Interestingly the study showed a much lower level of personally identifiable information (i.e. not specifically health or finance related) generally available through file sharing than some other studies (between 7 and 11 per cent, as against previous studies reporting 49% and 61%). The researchers suggest that the previous studies, which you can be sure whipped up a media storm all of their own, used targetted searches and thus excluded a large chunk of available files, and also didn't actually examine the files for personally identifiable information but used the filename to decide if it might contain any!
None of the nuance or emphasis of the original study paper is present in the media representation of the study. Even when the researchers gave quotes to the newspapers such as "I think it's important for the public to be aware of the risks of running those programs" (i.e. it is the public - not doctors per se - who are running the file sharing software) that still did not blunt the media's presentation of this story as being about reckless physicians rather than reckless patients.
Turning the scary percentages into raw numbers suggests that the researches looked at files being shared by approximately 1,600 computers, and found personal health information on maybe eight of them. Is that bad? Yes. But is it evidence that the healthcare community are wilfully exposing your prescriptions to the warez fraternity? No.
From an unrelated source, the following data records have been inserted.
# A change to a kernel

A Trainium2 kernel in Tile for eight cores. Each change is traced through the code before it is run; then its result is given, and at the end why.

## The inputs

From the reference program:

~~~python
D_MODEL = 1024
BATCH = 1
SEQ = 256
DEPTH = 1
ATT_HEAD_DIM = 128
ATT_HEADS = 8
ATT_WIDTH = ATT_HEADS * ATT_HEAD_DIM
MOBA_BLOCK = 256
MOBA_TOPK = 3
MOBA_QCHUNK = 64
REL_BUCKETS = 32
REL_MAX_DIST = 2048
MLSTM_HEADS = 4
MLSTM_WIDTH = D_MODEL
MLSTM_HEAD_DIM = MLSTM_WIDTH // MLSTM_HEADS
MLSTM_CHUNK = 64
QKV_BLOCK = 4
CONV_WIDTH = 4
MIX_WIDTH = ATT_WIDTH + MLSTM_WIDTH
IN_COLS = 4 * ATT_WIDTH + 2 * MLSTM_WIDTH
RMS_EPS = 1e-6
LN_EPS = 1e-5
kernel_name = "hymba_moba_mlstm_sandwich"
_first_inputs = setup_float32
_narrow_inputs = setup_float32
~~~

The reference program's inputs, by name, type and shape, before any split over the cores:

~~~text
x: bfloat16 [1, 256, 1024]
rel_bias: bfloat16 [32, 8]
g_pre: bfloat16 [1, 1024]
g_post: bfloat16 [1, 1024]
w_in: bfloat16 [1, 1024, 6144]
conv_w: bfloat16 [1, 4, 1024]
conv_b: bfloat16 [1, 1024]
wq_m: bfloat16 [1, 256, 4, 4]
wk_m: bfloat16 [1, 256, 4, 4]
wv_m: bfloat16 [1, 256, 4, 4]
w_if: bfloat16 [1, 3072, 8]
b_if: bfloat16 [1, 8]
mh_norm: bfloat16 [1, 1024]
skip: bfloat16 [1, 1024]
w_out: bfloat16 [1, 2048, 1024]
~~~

Probably not.
Turning to minor issues of fact, Healthcare IT News told their readers that "Researchers used popular file sharing software such as Limewire, BitTorrent and Kazaa to gain access to documents they downloaded from a representative sample of IP addresses" - whereas the researchers made clear that they had explicitly chosen not to study the use or misuse of BitTorrent clients. Oddly, this didn't stop the Montreal Gazetter from choosing the makers of BitTorrent to be their 'industry spokesperson' for responding to the study.
Interestingly, the study authors agreed a 'special protocol' such that if there were any cases discovered of "disclosure of particularly sensitive personal information or personal health information for a large number of individuals, then they would be reported to the appropriate privacy commissioner". They do not comment on whether this protocol had to be activated at any time during the study.
Does any of this matter? As we grapple in the UK with the task of converting our health information systems from manual and paper records to electronic ones, the spectre of 'breaches of confidentiality' will only grow. Likewise, with the Government and Opposition both seemingly intent on demonising anyone who uses file-sharing software of any kind, such "Limewire ate my babies" stories are likely to become commonplace. Of course there are risks in using such technology, but the benefits of electronic health records in terms of improved healthcare and high quality translational research are potentially dramatic. If we allow the media to sensationalise and misrepresent the risks, there is a real chance that benefits will be lost and medical informatics will be set back by decades all because journalists either cannot or will not report the actual evidence being presented to them.